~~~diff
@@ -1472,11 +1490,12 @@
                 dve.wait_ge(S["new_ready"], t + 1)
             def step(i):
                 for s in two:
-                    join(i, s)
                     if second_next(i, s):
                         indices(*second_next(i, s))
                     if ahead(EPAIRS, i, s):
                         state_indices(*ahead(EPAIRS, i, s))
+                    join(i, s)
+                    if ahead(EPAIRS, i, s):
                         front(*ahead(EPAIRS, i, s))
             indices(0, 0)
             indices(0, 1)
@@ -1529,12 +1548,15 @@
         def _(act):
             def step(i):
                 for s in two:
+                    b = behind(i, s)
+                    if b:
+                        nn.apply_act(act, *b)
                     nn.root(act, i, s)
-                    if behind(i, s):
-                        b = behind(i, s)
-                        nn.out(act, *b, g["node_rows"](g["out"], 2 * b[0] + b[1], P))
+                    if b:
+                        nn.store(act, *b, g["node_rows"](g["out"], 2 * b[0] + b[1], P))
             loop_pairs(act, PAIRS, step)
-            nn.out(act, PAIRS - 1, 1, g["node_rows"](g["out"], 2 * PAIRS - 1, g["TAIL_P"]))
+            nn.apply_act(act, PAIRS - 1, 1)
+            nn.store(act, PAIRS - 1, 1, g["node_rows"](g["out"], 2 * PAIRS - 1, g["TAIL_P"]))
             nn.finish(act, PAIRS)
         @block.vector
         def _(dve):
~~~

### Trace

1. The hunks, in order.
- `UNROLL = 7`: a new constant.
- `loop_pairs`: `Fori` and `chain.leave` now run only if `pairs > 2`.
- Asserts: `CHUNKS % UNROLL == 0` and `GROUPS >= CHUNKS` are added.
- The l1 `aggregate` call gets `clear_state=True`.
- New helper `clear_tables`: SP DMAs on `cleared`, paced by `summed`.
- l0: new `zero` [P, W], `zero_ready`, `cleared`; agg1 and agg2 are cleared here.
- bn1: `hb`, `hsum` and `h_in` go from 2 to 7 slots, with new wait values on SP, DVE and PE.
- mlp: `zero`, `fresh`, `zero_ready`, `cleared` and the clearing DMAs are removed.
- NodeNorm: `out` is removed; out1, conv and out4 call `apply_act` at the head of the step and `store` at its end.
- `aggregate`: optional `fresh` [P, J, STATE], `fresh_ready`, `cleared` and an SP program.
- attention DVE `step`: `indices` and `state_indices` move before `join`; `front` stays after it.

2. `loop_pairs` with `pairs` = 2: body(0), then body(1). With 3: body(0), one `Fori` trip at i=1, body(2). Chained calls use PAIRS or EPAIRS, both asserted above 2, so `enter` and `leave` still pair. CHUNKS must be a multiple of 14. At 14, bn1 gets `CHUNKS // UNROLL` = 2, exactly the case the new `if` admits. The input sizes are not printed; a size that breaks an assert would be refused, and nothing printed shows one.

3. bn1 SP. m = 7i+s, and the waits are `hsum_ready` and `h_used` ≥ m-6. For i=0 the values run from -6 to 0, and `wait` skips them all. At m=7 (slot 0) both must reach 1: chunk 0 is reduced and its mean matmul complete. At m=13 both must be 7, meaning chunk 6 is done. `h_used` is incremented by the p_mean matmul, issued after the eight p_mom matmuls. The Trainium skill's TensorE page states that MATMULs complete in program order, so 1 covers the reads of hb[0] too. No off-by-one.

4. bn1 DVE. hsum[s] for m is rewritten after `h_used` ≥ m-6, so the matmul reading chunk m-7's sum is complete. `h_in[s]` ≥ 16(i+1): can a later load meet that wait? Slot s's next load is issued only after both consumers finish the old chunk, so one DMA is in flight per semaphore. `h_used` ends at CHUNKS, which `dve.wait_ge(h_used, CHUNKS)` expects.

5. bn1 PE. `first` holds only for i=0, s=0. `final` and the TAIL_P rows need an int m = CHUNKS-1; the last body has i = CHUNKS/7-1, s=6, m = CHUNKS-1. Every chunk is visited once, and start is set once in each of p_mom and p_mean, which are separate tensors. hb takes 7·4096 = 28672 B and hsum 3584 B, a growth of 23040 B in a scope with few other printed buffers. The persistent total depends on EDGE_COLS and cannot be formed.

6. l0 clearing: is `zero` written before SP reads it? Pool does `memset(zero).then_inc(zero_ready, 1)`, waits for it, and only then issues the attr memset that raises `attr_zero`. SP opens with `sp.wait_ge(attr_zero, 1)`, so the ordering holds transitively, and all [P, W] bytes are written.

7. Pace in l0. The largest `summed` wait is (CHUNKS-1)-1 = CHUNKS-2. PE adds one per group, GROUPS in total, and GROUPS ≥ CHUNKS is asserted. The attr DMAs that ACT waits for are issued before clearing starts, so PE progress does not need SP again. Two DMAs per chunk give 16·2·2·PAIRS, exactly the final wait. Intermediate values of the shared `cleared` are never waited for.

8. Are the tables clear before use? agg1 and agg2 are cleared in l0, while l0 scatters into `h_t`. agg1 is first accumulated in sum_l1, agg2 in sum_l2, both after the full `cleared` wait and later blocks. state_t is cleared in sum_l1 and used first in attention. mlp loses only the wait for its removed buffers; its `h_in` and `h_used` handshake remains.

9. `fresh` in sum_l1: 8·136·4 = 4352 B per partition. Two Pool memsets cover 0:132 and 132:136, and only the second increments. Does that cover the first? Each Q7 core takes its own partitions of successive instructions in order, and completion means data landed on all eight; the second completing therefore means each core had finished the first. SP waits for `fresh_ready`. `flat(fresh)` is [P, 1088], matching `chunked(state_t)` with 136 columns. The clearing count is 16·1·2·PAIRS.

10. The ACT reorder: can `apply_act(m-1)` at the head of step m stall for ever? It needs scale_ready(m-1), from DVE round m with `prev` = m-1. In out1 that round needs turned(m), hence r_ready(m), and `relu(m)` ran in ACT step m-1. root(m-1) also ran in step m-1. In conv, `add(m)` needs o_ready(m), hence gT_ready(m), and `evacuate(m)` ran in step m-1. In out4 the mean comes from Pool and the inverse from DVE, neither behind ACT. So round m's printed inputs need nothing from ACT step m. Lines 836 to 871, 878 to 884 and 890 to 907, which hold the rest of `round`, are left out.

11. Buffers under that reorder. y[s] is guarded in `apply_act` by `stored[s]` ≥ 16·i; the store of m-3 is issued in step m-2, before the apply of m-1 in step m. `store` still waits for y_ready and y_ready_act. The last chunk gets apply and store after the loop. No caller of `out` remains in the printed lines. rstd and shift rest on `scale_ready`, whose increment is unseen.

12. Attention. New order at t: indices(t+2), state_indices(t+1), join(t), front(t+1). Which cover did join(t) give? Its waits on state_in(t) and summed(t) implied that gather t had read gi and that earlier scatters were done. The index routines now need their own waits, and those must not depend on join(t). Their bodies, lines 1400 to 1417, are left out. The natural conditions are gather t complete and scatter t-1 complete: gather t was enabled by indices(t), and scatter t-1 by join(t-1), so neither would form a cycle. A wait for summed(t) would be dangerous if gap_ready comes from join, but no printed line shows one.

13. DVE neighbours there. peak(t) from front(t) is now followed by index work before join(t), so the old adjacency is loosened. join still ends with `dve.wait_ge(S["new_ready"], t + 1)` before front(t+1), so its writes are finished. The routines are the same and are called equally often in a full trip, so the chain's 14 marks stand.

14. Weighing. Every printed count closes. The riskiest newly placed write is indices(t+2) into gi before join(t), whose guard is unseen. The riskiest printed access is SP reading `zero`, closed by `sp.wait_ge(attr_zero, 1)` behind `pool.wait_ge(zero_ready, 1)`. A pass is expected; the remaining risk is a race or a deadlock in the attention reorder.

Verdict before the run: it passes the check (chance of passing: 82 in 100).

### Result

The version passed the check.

YOUR GOAL
Copy every line in the entries above that has the string "routines" in it.

ANSWER AREA
12. Attention. New order at t: indices(t+2), state_indices(t+1), join(t), front(t+1). Which cover did join(t) give? Its waits on state_in(t) and summed(t) implied that gather t had read gi and that earlier scatters were done. The index routines now need their own waits, and those must not depend on join(t). Their bodies, lines 1400 to 1417, are left out. The natural conditions are gather t complete and scatter t-1 complete: gather t was enabled by indices(t), and scatter t-1 by join(t-1), so neither would form a cycle. A wait for summed(t) would be dangerous if gap_ready comes from join, but no printed line shows one.
13. DVE neighbours there. peak(t) from front(t) is now followed by index work before join(t), so the old adjacency is loosened. join still ends with `dve.wait_ge(S["new_ready"], t + 1)` before front(t+1), so its writes are finished. The routines are the same and are called equally often in a full trip, so the chain's 14 marks stand.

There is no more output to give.